SkinnypancakeAdler plans to open three locations at BTV: a pre-security Chubby Muffin that will be all "grab-and-go" foods, and two post-security Skinny Pancake restaurants inside the terminals, each with seating for 30 and a full bar stocked with Vermont beers and spirits. The restaurants will serve a mix of Skinny Pancake's signature crepes and paninis and pre-made sandwiches and salads, Adler says. The first will open mid-December and the other two in February.

Altogether, the airport food stations will employ 30 people. Adler says that any worker who comes with a reference from the current airport food vendor will get an interview to work at Skinny Pancake.

Adler says his employees at the airport will be paid around $12 to $13 an hour. The Free Press story said two other vendors who bid for the airport contract — Hudson News and Bruegger's Bagels — had indicated they would pay Burlington's livable wages.

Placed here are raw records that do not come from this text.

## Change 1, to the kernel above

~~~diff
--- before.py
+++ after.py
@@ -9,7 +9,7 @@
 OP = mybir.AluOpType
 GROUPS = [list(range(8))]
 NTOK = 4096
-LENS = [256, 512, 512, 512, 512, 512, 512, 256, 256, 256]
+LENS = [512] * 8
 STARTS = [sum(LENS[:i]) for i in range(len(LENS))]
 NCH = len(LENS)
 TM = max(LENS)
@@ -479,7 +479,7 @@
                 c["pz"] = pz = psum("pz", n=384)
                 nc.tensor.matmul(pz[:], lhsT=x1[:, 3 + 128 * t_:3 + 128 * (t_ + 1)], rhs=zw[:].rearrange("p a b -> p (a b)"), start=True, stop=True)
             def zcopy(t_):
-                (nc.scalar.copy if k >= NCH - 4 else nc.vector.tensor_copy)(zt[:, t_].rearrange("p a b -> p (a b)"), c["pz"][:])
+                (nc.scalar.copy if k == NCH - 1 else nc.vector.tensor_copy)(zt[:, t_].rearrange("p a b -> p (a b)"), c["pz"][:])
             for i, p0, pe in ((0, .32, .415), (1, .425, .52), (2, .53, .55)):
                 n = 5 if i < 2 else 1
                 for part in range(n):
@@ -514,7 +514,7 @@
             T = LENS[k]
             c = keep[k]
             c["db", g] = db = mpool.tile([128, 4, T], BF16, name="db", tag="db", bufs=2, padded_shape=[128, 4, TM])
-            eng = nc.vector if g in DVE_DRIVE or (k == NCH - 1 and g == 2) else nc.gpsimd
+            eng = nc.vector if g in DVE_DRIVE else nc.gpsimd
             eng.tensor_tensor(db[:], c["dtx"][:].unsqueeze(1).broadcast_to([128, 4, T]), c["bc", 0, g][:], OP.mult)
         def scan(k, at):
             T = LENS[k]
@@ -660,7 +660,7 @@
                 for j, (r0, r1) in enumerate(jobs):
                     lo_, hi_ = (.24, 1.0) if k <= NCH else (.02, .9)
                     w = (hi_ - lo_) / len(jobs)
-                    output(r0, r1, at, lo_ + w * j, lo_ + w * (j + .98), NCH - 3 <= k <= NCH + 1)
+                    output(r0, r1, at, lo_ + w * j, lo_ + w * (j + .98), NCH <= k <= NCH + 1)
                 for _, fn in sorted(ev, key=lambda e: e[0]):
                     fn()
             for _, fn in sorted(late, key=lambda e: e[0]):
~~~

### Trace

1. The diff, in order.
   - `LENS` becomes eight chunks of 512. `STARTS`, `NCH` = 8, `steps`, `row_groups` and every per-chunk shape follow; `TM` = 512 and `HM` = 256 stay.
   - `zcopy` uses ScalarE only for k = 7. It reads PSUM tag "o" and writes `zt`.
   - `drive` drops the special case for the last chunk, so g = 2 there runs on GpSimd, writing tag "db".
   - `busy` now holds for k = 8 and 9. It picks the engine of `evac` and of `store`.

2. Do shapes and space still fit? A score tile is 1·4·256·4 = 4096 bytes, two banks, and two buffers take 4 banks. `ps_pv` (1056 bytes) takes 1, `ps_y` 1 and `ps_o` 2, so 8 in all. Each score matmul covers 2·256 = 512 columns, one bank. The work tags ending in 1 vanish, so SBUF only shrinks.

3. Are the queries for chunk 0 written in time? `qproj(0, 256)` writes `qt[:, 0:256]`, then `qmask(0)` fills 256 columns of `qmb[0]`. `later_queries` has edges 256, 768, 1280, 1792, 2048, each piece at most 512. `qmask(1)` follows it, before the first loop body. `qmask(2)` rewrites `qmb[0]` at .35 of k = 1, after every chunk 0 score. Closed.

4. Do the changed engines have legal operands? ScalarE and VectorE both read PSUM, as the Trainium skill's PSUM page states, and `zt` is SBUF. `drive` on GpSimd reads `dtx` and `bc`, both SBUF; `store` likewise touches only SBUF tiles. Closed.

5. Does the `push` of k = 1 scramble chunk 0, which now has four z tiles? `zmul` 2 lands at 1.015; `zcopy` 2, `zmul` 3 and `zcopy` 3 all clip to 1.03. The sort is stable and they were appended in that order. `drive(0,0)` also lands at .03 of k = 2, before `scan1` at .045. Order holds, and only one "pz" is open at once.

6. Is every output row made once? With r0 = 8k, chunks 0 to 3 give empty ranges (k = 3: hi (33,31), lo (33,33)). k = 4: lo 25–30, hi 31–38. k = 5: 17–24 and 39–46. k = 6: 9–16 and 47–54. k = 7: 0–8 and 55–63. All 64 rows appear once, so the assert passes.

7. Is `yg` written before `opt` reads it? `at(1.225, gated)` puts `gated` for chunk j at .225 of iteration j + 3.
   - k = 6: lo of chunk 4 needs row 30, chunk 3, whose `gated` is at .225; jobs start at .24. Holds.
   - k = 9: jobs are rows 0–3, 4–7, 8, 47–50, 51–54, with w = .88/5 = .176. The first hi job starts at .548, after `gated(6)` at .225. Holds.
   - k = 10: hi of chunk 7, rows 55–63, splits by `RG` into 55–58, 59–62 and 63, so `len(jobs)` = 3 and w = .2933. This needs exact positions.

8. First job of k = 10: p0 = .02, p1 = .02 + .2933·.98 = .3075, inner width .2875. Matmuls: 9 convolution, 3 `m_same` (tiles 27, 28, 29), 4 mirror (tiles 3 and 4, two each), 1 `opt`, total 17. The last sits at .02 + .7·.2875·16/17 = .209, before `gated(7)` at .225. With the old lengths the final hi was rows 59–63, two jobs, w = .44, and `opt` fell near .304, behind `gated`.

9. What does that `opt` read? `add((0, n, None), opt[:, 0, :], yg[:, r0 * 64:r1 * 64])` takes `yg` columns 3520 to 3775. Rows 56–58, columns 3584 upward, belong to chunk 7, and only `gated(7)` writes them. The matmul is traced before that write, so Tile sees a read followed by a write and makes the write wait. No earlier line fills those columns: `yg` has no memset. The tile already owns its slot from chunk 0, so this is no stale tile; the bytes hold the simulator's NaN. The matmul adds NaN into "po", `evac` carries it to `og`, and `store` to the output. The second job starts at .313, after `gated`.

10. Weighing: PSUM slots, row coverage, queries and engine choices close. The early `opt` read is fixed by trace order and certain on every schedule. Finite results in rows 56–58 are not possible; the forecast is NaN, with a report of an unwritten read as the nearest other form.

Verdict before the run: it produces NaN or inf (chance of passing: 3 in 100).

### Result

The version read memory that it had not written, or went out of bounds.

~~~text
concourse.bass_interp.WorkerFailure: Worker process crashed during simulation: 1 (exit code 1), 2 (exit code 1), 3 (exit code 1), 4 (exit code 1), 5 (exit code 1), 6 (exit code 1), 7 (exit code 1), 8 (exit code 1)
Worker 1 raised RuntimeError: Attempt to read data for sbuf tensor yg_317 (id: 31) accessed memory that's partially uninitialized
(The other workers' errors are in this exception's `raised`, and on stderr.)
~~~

During the bidding process this summer and fall, Adler says city officials were "very back and forth" on whether he'd be required to pay a livable wage at the airport outposts. In the end, airport officials asked him in May for two business plans — one in which he paid livable wages, and one in which he did not. Ultimately, lawyers determined the wage ordinance did apply, and Adler would need an exemption not to pay it.

Adler and Weinberger both took issue with the suggestion that Skinny Pancake's unusual treatment was the result of favoritism. Adler says he simply outbid the other food vendors, pledging to pay the city 24 cents per passenger served, or a guaranteed minimum of $145,000 a year. Adler tells Seven Days that he met Weinberger during the campaign. "He reached out to me just like Bram [Kranichfeld] reached out to me. Frankly, I grilled him. I gave him a pretty hard time, but after weighing the pros and cons, I supported him." Adler adds that he donated $25 to Weinberger's mayoral campaign.

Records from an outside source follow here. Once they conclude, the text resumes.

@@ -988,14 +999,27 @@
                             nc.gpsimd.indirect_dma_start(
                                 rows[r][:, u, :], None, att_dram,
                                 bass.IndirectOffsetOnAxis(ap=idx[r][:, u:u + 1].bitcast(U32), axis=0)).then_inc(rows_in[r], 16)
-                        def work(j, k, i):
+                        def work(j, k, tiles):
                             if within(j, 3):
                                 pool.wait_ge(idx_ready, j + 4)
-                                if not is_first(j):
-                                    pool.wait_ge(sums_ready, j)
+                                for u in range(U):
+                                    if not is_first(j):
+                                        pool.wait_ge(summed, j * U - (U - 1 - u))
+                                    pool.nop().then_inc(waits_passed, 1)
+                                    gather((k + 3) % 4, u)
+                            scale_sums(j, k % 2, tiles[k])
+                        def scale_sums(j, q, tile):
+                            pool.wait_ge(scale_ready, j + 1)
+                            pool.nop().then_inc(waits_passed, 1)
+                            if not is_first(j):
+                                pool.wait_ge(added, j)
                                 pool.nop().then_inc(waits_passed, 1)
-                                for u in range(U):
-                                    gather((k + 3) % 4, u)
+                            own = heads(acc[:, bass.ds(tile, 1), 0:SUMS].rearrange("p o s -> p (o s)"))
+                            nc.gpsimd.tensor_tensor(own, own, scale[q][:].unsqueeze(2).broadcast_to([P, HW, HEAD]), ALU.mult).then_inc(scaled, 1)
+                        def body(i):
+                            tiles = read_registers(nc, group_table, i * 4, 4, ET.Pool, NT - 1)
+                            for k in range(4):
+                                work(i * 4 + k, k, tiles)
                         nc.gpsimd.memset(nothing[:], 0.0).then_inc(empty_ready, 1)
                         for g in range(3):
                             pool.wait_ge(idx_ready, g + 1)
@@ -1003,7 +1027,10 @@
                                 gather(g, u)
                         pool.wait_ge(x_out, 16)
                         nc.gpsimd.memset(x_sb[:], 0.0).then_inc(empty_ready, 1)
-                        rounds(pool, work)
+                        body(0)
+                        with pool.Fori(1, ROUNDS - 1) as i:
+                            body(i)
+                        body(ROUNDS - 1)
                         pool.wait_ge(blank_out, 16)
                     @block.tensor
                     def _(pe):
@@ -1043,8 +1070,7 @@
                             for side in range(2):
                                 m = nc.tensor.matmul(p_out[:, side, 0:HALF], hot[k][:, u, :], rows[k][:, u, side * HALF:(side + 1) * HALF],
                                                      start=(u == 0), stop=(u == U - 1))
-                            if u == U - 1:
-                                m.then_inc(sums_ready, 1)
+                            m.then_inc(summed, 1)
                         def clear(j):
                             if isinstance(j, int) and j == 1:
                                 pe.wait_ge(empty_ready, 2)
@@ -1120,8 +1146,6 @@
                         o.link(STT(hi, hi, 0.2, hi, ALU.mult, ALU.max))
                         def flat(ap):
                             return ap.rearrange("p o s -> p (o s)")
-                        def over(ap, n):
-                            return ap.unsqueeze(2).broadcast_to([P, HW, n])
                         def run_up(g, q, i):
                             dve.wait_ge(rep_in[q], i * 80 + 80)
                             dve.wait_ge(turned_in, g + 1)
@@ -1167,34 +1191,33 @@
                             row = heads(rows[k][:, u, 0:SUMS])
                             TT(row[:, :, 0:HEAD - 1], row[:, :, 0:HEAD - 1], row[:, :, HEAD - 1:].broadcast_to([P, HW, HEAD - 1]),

For his part, Weinberger tells Seven Days that his years-long acquaintance with Adler's brother, Ted, and the small checks the brothers wrote his campaign had no influence on him voting "yes" on Skinny Pancake's food service contract and livable wage exemption.

"The drafters of the livable wage ordinance specifically contemplated that some businesses may need to be given hardship exemptions," Weinberger says. "It's right there in the language of the ordinance." Weinberger adds that three separate groups — the airport staff, the airport commission and the board of finance — all approved of the hardship exemption because the Skinny Pancake made a convincing case they could not make money without it.

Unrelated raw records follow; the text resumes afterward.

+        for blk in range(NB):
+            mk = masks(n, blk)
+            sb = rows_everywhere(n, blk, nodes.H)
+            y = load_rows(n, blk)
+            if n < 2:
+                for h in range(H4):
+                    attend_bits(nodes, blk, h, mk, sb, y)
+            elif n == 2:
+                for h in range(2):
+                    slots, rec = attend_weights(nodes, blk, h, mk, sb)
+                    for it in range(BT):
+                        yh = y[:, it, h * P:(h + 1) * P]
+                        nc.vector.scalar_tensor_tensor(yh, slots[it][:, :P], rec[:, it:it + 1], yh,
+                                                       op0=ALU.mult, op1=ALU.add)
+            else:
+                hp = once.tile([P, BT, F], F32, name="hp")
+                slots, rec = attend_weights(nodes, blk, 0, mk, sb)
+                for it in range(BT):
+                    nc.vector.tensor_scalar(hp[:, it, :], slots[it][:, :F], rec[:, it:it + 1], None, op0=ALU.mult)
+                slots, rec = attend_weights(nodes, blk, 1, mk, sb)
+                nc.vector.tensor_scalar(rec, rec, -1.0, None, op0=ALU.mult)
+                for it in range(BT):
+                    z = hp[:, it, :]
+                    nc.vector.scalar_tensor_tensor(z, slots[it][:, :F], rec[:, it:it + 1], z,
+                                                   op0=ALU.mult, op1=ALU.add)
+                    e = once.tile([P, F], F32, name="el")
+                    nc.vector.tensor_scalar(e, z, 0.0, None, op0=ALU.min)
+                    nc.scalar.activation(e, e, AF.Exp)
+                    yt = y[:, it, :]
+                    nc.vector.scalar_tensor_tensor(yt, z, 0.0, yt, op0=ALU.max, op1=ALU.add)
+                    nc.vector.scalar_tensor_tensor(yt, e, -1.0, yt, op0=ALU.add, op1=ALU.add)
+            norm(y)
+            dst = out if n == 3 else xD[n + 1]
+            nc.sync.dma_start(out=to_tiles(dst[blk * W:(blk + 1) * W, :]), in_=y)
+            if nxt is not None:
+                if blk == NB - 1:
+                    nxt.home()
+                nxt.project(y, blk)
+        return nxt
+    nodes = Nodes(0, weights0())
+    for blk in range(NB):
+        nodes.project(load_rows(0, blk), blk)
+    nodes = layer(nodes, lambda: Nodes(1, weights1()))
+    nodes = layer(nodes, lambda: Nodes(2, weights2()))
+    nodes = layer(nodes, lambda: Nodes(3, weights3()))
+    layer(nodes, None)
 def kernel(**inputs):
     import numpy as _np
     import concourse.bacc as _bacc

"Everyone felt the quality of the food service would clearly be superior to what we have at the airport," Weinberger says. "It was compelling — the local commitment Skinny Pancake has made. The food supply comes from local farmers."

Weinberger stresses that his administration "takes seriously" the livable wage ordinance, noting that of the six leases approved for the airport since he took office in March, five have livable wage requirements. "We are playing this by the books," Weinberger says.

Others are less sure of the mayor's commitment to livable wages.

"I think the precedent is not good," says Doug Hoffer, who was elected state auditor in November and who helped draft Burlington's livable wage ordinance as a policy analyst more than a decade ago. "Clearly, it opens the door to everybody and anybody pleading poverty."

Hoffer doesn't buy the argument that it's worth exempting a city-contracted business from paying livable wages because that business supports the local food economy, as Adler's restaurants do. Corporate chains might be better able to absorb the cost of paying higher wages in one location, but Hoffer says he wonders, "Why does it have to be either or?"

"What good does it do the community at large to source locally if we have a bunch of employees who can't afford to buy those goods, or pay their rent, or pay for child care or the other basic needs that are at the core of the livable wage?" says Hoffer, who lives in Burlington. Hoffer acknowledges that paying livable wages is "not easy" for small businesses. "But it doesn't sound like there was enough discussion" on the exemption.